### DATA FOR ANALYSIS
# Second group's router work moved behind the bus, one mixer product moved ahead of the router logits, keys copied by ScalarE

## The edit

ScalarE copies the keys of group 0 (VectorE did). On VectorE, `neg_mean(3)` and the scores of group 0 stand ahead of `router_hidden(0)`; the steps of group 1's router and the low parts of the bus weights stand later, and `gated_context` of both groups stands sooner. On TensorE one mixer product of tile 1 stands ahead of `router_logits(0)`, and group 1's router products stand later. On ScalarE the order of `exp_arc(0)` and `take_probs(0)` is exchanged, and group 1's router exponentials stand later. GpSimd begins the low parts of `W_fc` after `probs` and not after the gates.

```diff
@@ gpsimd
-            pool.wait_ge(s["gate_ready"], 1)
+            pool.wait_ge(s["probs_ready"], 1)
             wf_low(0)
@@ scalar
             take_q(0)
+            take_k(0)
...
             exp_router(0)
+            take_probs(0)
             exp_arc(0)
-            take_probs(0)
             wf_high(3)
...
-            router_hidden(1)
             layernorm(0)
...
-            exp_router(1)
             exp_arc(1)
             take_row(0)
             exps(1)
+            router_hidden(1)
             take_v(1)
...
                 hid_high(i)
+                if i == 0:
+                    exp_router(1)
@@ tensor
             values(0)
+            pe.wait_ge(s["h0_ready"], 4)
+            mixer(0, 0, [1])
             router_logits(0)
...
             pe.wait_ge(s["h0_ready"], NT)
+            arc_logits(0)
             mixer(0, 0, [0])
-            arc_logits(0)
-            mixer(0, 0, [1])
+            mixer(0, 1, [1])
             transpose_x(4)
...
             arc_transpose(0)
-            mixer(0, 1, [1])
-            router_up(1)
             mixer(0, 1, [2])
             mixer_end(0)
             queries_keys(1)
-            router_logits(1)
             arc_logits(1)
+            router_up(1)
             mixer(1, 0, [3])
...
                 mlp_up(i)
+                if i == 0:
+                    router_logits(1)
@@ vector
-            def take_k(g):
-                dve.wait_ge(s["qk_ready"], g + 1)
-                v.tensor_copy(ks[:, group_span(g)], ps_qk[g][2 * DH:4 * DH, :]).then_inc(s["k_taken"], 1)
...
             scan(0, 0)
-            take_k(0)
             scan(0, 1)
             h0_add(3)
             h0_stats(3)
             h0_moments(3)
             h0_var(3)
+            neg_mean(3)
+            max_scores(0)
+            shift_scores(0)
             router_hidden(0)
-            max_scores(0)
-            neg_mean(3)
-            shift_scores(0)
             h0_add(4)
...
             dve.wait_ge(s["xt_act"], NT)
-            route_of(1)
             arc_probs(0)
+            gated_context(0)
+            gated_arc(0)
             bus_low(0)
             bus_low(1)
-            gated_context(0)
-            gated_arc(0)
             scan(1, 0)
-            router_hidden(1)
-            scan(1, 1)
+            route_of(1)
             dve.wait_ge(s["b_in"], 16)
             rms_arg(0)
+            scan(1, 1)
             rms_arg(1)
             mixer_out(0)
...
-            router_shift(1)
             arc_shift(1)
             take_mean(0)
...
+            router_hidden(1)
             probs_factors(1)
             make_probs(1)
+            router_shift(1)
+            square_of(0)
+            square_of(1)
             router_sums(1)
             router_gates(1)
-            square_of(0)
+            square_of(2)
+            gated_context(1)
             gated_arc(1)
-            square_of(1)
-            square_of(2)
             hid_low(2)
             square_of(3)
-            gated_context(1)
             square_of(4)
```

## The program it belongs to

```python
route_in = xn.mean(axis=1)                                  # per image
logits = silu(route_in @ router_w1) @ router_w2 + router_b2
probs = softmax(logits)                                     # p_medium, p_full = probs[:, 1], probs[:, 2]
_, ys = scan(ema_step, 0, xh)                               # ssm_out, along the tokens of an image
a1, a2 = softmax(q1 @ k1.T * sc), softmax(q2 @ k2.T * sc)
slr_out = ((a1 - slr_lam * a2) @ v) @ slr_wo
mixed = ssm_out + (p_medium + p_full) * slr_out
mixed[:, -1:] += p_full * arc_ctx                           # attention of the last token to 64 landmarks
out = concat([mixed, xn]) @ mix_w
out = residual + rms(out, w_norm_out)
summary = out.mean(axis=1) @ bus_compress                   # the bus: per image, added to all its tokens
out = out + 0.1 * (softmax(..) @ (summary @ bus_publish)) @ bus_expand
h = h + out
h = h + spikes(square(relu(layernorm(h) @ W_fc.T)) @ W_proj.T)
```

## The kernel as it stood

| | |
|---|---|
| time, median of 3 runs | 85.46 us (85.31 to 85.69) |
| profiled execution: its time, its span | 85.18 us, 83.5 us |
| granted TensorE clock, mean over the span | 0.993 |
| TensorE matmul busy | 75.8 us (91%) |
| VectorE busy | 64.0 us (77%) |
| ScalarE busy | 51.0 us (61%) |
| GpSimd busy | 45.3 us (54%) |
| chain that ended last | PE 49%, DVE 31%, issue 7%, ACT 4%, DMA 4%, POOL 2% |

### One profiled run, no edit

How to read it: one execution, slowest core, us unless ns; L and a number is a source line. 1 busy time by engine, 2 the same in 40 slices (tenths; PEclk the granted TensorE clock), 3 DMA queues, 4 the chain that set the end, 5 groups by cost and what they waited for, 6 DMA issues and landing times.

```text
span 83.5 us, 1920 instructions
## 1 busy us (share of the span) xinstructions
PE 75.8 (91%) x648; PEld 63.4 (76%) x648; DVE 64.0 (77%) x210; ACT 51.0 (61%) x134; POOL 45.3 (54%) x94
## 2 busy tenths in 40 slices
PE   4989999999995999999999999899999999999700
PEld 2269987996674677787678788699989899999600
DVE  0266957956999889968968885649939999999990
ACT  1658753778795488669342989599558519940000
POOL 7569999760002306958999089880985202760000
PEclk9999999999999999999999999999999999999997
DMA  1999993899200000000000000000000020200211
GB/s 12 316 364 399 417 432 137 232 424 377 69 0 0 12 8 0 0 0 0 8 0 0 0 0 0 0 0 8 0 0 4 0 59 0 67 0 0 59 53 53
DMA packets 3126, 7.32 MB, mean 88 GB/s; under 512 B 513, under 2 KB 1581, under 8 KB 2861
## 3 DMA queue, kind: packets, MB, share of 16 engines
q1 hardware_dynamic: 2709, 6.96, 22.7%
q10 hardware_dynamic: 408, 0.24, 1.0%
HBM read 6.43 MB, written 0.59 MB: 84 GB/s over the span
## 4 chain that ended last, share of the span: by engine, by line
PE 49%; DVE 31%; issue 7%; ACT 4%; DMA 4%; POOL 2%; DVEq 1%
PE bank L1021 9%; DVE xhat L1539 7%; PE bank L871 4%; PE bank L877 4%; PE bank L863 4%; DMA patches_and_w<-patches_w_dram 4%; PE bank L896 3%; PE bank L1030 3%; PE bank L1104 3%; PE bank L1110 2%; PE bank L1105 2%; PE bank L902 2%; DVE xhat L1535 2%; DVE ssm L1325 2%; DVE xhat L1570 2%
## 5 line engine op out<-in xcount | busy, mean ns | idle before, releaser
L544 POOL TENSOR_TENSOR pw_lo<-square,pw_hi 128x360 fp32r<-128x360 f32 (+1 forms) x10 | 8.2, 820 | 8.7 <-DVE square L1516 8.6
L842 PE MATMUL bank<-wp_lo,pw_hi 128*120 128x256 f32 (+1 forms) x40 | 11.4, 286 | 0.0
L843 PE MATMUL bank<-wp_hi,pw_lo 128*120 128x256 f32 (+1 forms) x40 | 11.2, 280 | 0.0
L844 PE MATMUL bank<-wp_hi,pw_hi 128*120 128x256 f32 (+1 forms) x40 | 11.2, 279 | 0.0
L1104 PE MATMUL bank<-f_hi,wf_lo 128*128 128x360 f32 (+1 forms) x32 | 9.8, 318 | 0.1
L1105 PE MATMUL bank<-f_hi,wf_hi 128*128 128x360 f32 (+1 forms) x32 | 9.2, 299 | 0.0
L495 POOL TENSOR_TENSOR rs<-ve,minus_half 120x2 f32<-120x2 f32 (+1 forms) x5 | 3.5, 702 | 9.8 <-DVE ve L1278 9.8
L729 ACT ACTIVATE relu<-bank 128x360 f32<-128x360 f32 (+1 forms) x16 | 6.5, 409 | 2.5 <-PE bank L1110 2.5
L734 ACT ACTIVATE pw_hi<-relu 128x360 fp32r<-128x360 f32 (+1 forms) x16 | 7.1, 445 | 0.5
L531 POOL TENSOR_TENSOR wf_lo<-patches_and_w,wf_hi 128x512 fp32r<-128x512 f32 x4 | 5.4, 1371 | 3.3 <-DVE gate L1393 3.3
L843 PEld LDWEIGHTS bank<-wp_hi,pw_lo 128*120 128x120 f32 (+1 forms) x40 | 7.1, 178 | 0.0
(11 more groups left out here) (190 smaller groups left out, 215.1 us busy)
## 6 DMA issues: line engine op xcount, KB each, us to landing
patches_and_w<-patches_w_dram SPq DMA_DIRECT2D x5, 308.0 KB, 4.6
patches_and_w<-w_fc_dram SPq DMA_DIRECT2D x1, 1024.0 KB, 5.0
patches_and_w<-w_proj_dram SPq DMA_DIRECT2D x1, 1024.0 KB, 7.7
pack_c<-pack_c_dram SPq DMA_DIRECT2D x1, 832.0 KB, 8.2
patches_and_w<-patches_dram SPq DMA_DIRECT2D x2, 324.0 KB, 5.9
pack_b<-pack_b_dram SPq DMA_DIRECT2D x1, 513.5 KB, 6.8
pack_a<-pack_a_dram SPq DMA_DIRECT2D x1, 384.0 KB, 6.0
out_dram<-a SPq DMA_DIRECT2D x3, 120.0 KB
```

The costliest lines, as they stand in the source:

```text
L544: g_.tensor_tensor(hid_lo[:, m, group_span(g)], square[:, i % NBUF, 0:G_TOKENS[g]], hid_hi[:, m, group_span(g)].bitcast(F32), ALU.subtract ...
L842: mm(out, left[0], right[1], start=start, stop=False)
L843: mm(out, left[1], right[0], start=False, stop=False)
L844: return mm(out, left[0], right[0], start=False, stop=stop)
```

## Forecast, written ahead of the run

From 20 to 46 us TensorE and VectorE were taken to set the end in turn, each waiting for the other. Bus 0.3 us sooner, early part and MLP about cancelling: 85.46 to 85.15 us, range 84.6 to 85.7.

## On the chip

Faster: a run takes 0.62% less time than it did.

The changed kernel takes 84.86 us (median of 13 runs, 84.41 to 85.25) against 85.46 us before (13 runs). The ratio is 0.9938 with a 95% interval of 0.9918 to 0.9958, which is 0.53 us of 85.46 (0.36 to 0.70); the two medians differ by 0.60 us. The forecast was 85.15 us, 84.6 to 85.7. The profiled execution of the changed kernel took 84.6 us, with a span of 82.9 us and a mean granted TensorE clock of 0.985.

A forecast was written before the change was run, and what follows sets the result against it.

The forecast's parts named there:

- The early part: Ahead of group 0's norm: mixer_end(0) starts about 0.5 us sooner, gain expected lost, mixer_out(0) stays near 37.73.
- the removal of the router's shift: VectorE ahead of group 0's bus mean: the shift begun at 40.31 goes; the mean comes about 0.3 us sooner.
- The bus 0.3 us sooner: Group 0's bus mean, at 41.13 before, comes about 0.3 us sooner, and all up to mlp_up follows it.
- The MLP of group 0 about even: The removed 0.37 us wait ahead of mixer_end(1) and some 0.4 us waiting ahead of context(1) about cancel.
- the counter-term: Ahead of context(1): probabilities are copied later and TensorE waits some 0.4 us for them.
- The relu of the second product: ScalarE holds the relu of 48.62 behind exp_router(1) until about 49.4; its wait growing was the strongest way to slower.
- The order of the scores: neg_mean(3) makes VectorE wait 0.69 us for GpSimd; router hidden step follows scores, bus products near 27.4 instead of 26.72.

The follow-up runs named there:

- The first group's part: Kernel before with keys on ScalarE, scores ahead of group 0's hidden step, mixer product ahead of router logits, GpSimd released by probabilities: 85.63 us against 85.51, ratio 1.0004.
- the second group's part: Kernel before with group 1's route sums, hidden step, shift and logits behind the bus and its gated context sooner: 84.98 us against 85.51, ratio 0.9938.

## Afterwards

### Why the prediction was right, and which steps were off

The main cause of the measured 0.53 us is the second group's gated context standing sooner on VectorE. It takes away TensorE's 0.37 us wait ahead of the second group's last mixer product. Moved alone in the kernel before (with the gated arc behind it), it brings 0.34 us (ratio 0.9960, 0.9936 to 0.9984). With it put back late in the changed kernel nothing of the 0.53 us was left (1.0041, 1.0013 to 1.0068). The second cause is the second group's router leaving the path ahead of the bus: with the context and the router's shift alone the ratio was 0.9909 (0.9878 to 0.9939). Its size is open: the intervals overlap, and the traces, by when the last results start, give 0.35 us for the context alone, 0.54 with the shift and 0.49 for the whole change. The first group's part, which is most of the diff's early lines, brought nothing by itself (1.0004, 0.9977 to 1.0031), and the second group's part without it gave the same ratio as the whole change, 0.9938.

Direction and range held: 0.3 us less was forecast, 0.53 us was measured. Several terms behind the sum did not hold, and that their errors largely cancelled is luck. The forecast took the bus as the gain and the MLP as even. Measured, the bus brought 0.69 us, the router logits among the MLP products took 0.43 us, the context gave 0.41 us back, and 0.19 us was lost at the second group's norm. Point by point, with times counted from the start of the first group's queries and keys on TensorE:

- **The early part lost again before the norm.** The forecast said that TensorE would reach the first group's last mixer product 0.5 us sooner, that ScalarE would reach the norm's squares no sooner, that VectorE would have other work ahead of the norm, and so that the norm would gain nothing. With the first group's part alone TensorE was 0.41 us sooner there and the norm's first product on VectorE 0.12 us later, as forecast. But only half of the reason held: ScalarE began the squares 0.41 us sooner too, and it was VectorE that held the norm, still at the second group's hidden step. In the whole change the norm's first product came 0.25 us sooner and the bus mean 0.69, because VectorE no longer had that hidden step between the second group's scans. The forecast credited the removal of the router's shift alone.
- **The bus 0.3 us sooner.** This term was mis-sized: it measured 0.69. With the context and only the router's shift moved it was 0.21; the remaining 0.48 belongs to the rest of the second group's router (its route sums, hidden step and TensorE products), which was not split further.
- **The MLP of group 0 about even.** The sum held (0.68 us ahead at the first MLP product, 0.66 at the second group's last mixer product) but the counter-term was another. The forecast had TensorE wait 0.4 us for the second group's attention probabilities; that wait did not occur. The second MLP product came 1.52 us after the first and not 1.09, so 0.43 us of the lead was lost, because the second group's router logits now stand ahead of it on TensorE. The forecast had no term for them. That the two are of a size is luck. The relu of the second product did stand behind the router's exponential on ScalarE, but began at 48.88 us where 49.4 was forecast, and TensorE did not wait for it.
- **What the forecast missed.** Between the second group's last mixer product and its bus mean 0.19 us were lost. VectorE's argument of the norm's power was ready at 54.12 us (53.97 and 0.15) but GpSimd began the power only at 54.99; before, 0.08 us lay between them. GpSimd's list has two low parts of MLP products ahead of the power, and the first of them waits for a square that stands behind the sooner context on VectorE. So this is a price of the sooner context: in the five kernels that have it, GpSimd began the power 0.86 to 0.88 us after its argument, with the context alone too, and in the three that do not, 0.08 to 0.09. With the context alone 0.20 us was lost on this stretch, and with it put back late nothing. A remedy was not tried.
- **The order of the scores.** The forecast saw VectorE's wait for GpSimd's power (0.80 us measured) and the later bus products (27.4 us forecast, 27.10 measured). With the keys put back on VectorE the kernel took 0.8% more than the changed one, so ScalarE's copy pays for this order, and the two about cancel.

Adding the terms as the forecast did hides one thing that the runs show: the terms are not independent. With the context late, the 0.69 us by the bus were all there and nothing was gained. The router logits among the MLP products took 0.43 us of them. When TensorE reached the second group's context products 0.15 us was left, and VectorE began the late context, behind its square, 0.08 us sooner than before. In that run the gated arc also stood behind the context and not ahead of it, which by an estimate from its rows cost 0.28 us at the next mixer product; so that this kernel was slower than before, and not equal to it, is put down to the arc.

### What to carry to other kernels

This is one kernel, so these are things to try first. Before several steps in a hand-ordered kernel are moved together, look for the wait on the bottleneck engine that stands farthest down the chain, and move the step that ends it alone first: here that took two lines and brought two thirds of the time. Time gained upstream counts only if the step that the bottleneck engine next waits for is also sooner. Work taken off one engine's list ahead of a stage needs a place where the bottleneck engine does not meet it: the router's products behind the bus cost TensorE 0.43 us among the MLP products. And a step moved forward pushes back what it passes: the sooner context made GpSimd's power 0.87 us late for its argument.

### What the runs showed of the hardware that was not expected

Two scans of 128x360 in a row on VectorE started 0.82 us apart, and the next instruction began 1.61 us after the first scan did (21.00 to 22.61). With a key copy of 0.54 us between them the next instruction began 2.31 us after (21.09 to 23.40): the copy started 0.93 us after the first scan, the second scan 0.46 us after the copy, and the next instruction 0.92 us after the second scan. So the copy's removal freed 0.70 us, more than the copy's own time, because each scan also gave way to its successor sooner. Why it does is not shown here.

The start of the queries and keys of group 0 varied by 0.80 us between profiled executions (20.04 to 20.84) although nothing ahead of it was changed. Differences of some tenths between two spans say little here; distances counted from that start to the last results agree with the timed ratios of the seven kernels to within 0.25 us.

### EXERCISE
The answer must be a single number: the count of lines in the listing that hold the string "PEld".

### EXPECTED OUTPUT
3